Свидание с Бонапартом
Велел Арише идти за собой. Пошла, на ходу руки о подол утирая. Тихая, покорная. Где ее недавние надменности? Вскарабкались по первой лестнице. Она молчит. На второй я говорю: «Ну что, Арина, скучаешь по Тимофею Михайловичу?» – «Скучаю», – говорит откровенно. «Он ведь своенравный был, Тимоша, не правда ли?» – «Ваша правда, барин». Мне все хочется узнать, было у них что или не было. «Наверное, он и тебя целовать пытался, а, Арина?» – «Целовал, а как же», – говорит она тихо и просто, как об утреннем кофии. «Часто?» – спрашиваю, задыхаясь от подъема. «Часто, – говорит она, – где встретит, так и целует». Мне бы раньше ее об этом спросить, а после Тимоше пригрозить пальцем… «Любил он тебя, что ли?» – «А как же, – спокойно соглашается она, – он еще маленький был, все со мной в жмурки играл, покойница Софья Александровна ему говорили: мол, наигрался?

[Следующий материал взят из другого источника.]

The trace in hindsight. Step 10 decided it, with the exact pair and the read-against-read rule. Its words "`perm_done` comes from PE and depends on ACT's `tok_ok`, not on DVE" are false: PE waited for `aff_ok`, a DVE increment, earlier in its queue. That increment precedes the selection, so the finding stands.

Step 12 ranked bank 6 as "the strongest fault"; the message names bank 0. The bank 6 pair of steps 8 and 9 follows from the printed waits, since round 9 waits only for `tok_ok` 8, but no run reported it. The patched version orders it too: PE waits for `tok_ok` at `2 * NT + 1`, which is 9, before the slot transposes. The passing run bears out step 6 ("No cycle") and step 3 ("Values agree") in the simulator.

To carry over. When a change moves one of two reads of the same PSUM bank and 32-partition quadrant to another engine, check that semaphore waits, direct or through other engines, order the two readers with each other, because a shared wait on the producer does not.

А теперь поцелуй Аришу в благодарность… а после мне говорили: мол, спасибо тебе, душечка, за игру…» – «Нет, нет, – торопливо говорю я, – я не про то, Арина. Я спрашиваю: теперь, а не в детстве, целовал он тебя?» – «А как же, – говорит она, – целовал». – «Ну что, он как мужчина тебя целовал, да?» – «А то как же?» – удивляется она…
Распахиваю дверь в Тимошину комнату, и мы входим. Все как было. И Арина стоит передо мной в белой холщовой рубахе, в старом сарафане из выцветшей крашенины.: Вот эта целовалась с Тимошей как ни в чем не бывало, обнимала небось его, рабыня, шептала мальчику что-нибудь соблазнительное, наверное, несусветное что-нибудь, а теперь стоит, опустив руки, не понимая, что красива.
«Арина, – говорю я, – когда будет обед, мне понадобится хозяйка. Оденешься в господское, будешь сидеть за столом, улыбаться, распоряжаться, как истинная госпожа, понимаешь?…» – «Воля ваша», – говорит она и краснеет, и оттого становится еще красивее… Рабыне с высокой грудью, со светло-русой косой нельзя предстать пред гостями в простой рубахе, босой, в рубище этом сиротском, голову низко клоня… Она должна быть в господском и слева сидеть от меня… Я велю ей открыть сундук, где покоятся Сонечкины платья. Прости меня, господи! «Это голубое наденешь сейчас, – говорю я, – а в этом белом выйдешь к гостям». Она берет эти платья и стоит, ничего не понимая. «Я же сказал, – объясняю я, – голубое сейчас наденешь. Снимай свой сарафан дурацкий!» Она глядит на меня с отчаянием и суетливо раздевается. Я отворачиваюсь, наблюдаю в окно Тимошины пейзажи и слышу, как шуршат шелка, потрескивает холстина, как молодая женщина за моей спиной тяжело дышит, охает, шепчет что-то, молится или плачет… «Будешь ходить в этом платье с утра и до вечера, – говорю я, не оборачиваясь, – а работать не будешь. Я велю, чтоб тебя слушались». – «Воля ваша», – говорит она, и голос ее срывается. «Сходишь в баню, Ариша. Я тебя к соседским дамам свезу, они тебе покажут, что да как с этими платьями, как причесаться, туфли и прочая дребедень… Завтракать, обедать, ужинать будешь со мной… Ну, готова ты?» Она не отвечает, и я думаю, что она умерла со страху, и оборачиваюсь.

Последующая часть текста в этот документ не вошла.